I'd be very careful trying to use direct sunlight. It's far more intense than any artificial light, and like you hinted at, can cause temperature issues as well as algae issues. Diana Walstad's "el Natural" style of fishkeeping advises placing the tank near a southern-facing window so it gets a few hours of sunlight. This means it won't really get blasted by the sun at any point during the day directly. I don't know the exact details, but I don't think that this would be enough for a high light plant to grow well in. You also have to consider the angle at which the light is entering the aquarium. You're going to get most of your plants growing sideways towards the sunlight. As for temperature, the sunlight will heat your tank quite a bit, especially in the summer, so you may need to use a fan or chiller to keep the tank cool. Also, since it's likely going to be next to a window, keeping the tank heated in the winter will be more expensive and require a better heater. Sunlight also tends to encourage algae, so you'll have to work a little bit harder to keep that in check. Overall, I'd say using natural sunlight isn't a bad idea if you want an "el Natural" style tank with low light, low maintenance plants. However, I don't think high light plants will thrive under these conditions. They need constant and direct high intensity light to really grow well.

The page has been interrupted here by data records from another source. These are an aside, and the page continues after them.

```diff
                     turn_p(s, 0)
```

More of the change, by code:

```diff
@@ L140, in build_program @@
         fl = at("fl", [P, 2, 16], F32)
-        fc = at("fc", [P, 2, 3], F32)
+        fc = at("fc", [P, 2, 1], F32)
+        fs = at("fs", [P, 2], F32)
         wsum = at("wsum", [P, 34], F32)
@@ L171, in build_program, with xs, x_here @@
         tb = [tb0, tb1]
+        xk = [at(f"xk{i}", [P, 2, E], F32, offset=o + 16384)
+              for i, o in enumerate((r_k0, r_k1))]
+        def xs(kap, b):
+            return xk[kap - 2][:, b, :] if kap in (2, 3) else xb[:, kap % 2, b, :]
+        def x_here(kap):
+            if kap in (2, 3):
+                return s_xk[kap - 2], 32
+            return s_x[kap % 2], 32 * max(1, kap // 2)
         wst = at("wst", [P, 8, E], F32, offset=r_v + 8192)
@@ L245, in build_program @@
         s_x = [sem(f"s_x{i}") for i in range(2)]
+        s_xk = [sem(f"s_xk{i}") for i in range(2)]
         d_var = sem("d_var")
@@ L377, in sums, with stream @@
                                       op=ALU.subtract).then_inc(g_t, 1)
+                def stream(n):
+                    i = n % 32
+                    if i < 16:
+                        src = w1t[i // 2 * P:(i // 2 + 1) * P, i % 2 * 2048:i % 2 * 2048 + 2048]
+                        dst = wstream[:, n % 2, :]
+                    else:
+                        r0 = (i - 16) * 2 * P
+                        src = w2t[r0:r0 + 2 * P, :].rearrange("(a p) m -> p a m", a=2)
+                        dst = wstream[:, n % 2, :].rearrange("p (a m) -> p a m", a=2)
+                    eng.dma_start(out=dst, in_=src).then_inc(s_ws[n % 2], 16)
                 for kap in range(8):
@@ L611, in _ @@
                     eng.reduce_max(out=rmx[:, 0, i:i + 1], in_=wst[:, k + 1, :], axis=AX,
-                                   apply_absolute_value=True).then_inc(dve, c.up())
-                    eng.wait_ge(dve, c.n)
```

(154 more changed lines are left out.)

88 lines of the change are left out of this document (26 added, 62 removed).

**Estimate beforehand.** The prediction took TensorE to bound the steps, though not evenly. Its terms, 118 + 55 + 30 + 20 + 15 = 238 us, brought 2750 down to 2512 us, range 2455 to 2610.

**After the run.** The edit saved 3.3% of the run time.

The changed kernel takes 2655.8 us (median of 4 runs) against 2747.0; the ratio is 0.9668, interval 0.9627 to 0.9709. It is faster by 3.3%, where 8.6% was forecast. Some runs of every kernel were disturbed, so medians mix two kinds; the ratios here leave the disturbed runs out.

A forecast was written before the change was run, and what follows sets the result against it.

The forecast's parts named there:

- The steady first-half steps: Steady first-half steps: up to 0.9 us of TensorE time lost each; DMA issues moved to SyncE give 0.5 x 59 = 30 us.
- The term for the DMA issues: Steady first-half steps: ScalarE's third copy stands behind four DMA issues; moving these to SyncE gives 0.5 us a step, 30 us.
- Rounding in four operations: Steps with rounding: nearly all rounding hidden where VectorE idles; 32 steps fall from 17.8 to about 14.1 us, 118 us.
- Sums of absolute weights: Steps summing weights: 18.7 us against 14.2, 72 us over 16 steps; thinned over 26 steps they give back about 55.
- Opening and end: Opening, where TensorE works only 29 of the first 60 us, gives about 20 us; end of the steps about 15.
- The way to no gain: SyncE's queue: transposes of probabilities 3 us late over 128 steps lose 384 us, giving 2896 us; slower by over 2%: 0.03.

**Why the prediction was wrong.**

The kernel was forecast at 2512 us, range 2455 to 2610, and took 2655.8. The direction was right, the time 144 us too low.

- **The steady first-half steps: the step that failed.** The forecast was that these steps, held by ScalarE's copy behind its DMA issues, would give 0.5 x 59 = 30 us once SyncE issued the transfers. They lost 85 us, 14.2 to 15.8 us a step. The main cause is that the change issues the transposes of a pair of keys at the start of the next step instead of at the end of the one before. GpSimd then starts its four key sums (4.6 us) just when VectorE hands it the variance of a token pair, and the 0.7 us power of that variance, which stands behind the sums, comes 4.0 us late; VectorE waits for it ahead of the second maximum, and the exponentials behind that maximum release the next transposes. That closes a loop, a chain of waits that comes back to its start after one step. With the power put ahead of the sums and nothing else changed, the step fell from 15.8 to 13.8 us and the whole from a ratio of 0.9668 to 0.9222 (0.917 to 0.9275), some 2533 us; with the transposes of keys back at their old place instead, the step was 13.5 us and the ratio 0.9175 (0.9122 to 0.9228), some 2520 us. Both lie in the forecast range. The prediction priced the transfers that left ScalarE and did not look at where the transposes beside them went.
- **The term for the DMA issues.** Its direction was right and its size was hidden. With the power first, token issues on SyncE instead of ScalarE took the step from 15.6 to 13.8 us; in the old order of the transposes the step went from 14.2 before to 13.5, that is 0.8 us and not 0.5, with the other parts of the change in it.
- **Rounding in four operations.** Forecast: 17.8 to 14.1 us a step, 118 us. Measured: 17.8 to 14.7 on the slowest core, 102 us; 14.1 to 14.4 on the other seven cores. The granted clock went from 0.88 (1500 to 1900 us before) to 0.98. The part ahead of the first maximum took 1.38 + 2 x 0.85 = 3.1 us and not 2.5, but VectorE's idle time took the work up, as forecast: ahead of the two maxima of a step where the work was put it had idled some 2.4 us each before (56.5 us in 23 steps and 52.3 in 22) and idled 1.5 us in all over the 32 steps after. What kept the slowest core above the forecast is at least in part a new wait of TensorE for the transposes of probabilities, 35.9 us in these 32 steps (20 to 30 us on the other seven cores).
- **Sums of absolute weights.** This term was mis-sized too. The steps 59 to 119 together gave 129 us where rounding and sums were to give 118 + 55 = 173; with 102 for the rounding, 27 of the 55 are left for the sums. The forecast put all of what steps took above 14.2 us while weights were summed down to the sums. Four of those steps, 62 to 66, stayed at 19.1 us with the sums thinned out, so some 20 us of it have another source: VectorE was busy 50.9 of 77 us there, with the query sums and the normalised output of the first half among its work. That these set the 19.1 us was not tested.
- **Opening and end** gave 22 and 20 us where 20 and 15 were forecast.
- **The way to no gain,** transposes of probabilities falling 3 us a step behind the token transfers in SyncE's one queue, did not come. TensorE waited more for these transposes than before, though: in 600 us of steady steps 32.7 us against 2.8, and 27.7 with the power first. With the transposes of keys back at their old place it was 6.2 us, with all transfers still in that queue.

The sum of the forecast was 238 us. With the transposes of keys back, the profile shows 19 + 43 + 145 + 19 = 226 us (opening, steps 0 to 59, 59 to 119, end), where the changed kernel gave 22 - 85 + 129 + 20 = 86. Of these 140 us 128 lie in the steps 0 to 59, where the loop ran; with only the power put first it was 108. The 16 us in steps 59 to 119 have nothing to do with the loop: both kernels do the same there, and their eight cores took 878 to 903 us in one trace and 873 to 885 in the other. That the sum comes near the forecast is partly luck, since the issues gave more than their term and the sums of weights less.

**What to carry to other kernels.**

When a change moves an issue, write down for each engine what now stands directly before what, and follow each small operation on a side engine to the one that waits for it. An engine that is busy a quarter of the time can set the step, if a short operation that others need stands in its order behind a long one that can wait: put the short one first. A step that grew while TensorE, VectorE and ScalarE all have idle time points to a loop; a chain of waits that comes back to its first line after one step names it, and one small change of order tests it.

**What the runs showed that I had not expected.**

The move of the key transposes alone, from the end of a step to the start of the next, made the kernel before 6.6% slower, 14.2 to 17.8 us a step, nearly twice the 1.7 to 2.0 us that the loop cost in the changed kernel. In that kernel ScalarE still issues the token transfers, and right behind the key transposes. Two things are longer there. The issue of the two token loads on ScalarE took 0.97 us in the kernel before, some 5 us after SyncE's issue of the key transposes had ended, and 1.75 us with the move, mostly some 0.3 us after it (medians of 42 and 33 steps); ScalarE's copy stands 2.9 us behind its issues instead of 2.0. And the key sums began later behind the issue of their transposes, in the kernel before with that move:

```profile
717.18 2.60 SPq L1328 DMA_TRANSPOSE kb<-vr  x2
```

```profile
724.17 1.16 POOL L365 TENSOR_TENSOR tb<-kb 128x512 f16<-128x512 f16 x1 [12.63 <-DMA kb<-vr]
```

Any tips on making DIY caves? I'm going to make some for my fish soon - preferably from natural materials. Any suggestions?

Well the most natural caves would be crevaces made by piles of rocks. Just make sure to select rocks appropriate for the aquarium and start building. If you're looking for a cave for breeding purposes, although not the most natural, halved coconuts and upside-down flower pots with a hole for entrance are the easiest ways to go.

Ask a question about aquascaping, keeping aquatic plants, plant-friendly fish, lighting, CO2, fertilizing, or any other aquarium plant related question in the comments to this post, and I'll answer them in next week's edition.

Tuesday, March 03, 2009

Aquascape of the Week: Eric Monteiro's "Enchanted Hills"

Sorry for the delay in this week's aquascape, had to deal with some winter weather! This aquascape uses light and dark very effectively to highlight certain areas of the aquarium. The light plants in the background create a focal point, while the lighter plants in the foreground draw the view around the tank. The discus fish are very impressive as well! Fore more information and pictures, visit Eric's entry page for the 2004 AGA contest.